SageMaker Python SDK v3

import json
import boto3
from sagemaker.core.resources import Endpoint, EndpointConfig, Model
from sagemaker.core.shapes import ContainerDefinition, ProductionVariant

model = Model.create(
    model_name="sglang-model",
    primary_container=ContainerDefinition(
        image="763104351884.dkr.ecr.us-west-2.amazonaws.com/sglang:server-sagemaker-cuda-v1.0",
        environment={"SM_SGLANG_MODEL_PATH": "openai/gpt-oss-20b"},
    ),
    execution_role_arn="arn:aws:iam::<account_id>:role/<role_name>",
)

ep_cfg = EndpointConfig.create(
    endpoint_config_name="sglang-config",
    production_variants=[
        ProductionVariant(
            variant_name="default",
            model_name="sglang-model",
            instance_type="ml.g5.2xlarge",
            initial_instance_count=1,
            inference_ami_version="al2023-ami-sagemaker-inference-gpu-4-1",
        ),
    ],
)

endpoint = Endpoint.create(endpoint_name="sglang-endpoint", endpoint_config_name="sglang-config")
endpoint.wait_for_status("InService")

smrt = boto3.client("sagemaker-runtime")
resp = smrt.invoke_endpoint(
    EndpointName="sglang-endpoint",
    ContentType="application/json",
    Body=json.dumps({
        "model": "openai/gpt-oss-20b",
        "messages": [{"role": "user", "content": "What is deep learning?"}],
        "max_tokens": 256,
    }),
)
print(json.loads(resp["Body"].read()))

# Cleanup
endpoint.delete()
ep_cfg.delete()
model.delete()

Boto3

import json
import boto3

sm = boto3.client("sagemaker")
smrt = boto3.client("sagemaker-runtime")

sm.create_model(
    ModelName="sglang-model",
    PrimaryContainer={
        "Image": "763104351884.dkr.ecr.us-west-2.amazonaws.com/sglang:server-sagemaker-cuda-v1.0",
        "Environment": {"SM_SGLANG_MODEL_PATH": "openai/gpt-oss-20b"},
    },
    ExecutionRoleArn="arn:aws:iam::<account_id>:role/<role_name>",
)

sm.create_endpoint_config(
    EndpointConfigName="sglang-config",
    ProductionVariants=[{
        "VariantName": "default",
        "ModelName": "sglang-model",
        "InstanceType": "ml.g5.2xlarge",
        "InitialInstanceCount": 1,
        "InferenceAmiVersion": "al2023-ami-sagemaker-inference-gpu-4-1",
    }],
)

sm.create_endpoint(EndpointName="sglang-endpoint", EndpointConfigName="sglang-config")
sm.get_waiter("endpoint_in_service").wait(EndpointName="sglang-endpoint")

resp = smrt.invoke_endpoint(
    EndpointName="sglang-endpoint",
    ContentType="application/json",
    Body=json.dumps({
        "model": "openai/gpt-oss-20b",
        "messages": [{"role": "user", "content": "What is deep learning?"}],
        "max_tokens": 256,
    }),
)
print(json.loads(resp["Body"].read()))

# Cleanup
sm.delete_endpoint(EndpointName="sglang-endpoint")
sm.delete_endpoint_config(EndpointConfigName="sglang-config")
sm.delete_model(ModelName="sglang-model")

Model Artifacts

When ModelDataUrl (or ModelDataSource) points to a tarball/S3 prefix, SageMaker mounts the contents at /opt/ml/model.

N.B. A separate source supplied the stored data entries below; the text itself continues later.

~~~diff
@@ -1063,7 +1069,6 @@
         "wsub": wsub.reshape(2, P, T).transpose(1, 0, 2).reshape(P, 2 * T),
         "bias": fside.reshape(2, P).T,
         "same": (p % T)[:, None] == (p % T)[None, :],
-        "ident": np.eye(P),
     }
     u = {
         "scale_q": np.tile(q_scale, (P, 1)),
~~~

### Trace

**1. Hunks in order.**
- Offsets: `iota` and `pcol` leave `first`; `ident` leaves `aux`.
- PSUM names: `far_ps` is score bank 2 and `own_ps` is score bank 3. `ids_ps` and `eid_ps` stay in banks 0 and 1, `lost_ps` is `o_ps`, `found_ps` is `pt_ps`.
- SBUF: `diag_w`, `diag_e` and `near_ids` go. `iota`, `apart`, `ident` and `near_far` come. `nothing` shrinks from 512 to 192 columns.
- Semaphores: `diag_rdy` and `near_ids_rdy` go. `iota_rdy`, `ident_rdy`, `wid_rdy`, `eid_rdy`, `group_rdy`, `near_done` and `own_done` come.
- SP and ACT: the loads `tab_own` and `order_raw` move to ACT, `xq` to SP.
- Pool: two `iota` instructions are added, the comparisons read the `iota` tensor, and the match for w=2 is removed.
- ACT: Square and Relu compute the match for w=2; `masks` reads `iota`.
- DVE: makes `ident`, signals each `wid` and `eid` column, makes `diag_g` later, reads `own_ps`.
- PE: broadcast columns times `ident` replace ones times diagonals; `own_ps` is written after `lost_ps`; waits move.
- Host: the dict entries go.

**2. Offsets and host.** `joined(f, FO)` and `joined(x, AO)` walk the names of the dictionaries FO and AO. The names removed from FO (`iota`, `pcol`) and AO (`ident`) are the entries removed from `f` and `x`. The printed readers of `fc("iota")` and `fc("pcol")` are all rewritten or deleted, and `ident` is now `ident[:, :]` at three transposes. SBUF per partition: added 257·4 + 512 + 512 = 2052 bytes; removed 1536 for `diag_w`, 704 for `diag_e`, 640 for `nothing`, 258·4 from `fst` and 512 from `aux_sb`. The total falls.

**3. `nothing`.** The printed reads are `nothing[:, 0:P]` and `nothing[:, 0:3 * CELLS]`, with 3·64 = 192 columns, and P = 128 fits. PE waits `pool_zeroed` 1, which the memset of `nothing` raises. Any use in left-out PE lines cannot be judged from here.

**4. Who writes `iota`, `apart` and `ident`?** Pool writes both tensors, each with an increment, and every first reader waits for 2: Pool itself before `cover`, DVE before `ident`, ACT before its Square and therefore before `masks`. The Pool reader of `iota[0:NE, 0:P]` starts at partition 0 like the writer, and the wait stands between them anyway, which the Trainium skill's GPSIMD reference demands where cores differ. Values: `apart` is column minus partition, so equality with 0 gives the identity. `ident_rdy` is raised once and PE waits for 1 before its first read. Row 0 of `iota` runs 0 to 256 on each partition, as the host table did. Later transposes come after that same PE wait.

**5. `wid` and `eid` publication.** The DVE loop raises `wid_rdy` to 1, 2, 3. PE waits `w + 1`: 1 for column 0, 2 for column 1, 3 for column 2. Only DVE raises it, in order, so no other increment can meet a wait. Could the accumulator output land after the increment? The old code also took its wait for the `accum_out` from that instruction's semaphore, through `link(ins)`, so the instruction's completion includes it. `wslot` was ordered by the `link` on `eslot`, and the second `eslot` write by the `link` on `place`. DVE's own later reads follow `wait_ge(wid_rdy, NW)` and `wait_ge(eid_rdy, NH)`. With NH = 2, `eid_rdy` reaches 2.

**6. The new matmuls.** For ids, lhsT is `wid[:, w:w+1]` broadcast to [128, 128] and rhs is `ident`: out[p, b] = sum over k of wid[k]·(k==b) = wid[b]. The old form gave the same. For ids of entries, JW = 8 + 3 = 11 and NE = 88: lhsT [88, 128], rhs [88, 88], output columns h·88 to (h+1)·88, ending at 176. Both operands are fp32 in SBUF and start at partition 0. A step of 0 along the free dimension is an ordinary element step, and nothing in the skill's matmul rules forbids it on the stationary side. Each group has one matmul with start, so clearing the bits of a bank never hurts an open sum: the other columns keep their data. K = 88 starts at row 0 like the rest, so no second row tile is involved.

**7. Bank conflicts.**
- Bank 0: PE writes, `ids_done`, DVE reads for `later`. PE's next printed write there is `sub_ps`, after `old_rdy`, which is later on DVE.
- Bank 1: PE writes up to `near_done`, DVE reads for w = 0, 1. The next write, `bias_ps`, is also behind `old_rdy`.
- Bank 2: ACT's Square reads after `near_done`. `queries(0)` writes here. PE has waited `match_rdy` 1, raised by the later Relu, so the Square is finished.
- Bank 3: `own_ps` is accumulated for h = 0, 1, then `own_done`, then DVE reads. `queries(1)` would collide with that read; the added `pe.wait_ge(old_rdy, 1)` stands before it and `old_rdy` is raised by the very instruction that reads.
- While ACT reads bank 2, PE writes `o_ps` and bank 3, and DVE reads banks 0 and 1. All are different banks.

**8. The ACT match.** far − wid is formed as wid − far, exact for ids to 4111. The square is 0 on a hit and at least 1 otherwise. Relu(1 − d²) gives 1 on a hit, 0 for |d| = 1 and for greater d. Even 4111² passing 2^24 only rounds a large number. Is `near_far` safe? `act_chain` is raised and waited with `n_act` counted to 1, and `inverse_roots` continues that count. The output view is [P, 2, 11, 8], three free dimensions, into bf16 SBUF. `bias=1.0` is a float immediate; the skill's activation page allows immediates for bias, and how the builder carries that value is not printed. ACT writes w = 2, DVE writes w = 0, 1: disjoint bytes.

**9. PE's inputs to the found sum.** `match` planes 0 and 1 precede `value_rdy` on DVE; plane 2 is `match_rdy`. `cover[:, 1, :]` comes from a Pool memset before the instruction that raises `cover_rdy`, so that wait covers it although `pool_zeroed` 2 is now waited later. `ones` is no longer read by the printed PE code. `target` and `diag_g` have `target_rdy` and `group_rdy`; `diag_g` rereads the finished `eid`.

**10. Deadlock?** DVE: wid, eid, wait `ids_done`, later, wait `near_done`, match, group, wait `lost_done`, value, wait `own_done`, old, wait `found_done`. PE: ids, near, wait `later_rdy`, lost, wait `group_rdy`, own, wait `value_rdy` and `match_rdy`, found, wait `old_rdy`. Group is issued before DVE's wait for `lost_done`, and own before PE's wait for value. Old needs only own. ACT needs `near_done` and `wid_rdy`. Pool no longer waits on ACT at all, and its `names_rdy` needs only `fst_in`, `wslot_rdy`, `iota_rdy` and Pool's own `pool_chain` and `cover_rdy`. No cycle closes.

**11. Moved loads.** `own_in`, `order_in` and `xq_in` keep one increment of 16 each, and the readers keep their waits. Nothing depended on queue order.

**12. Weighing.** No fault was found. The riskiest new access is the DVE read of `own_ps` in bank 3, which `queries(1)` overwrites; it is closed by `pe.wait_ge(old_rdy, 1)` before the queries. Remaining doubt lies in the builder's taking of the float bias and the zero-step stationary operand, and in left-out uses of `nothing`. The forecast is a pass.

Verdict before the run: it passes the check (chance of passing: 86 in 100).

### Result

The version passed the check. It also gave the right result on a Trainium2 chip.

The entrypoint defaults --model-path to that location, so SM_SGLANG_MODEL_PATH can be omitted:

model.tar.gz
├── config.json              # standard model files (Hugging Face layout)
├── tokenizer.json
└── *.safetensors

Notes

  • GPU deployments require inference_ami_version — the default SageMaker host AMI has incompatible NVIDIA drivers for CUDA 13 images. See ProductionVariant API reference for valid values.
  • Any SM_SGLANG_* environment variable is converted to a --<name> SGLang server argument (e.g., SM_SGLANG_CONTEXT_LENGTH=4096--context-length 4096).

For all configuration options including server arguments and SageMaker environment variables, see Configuration.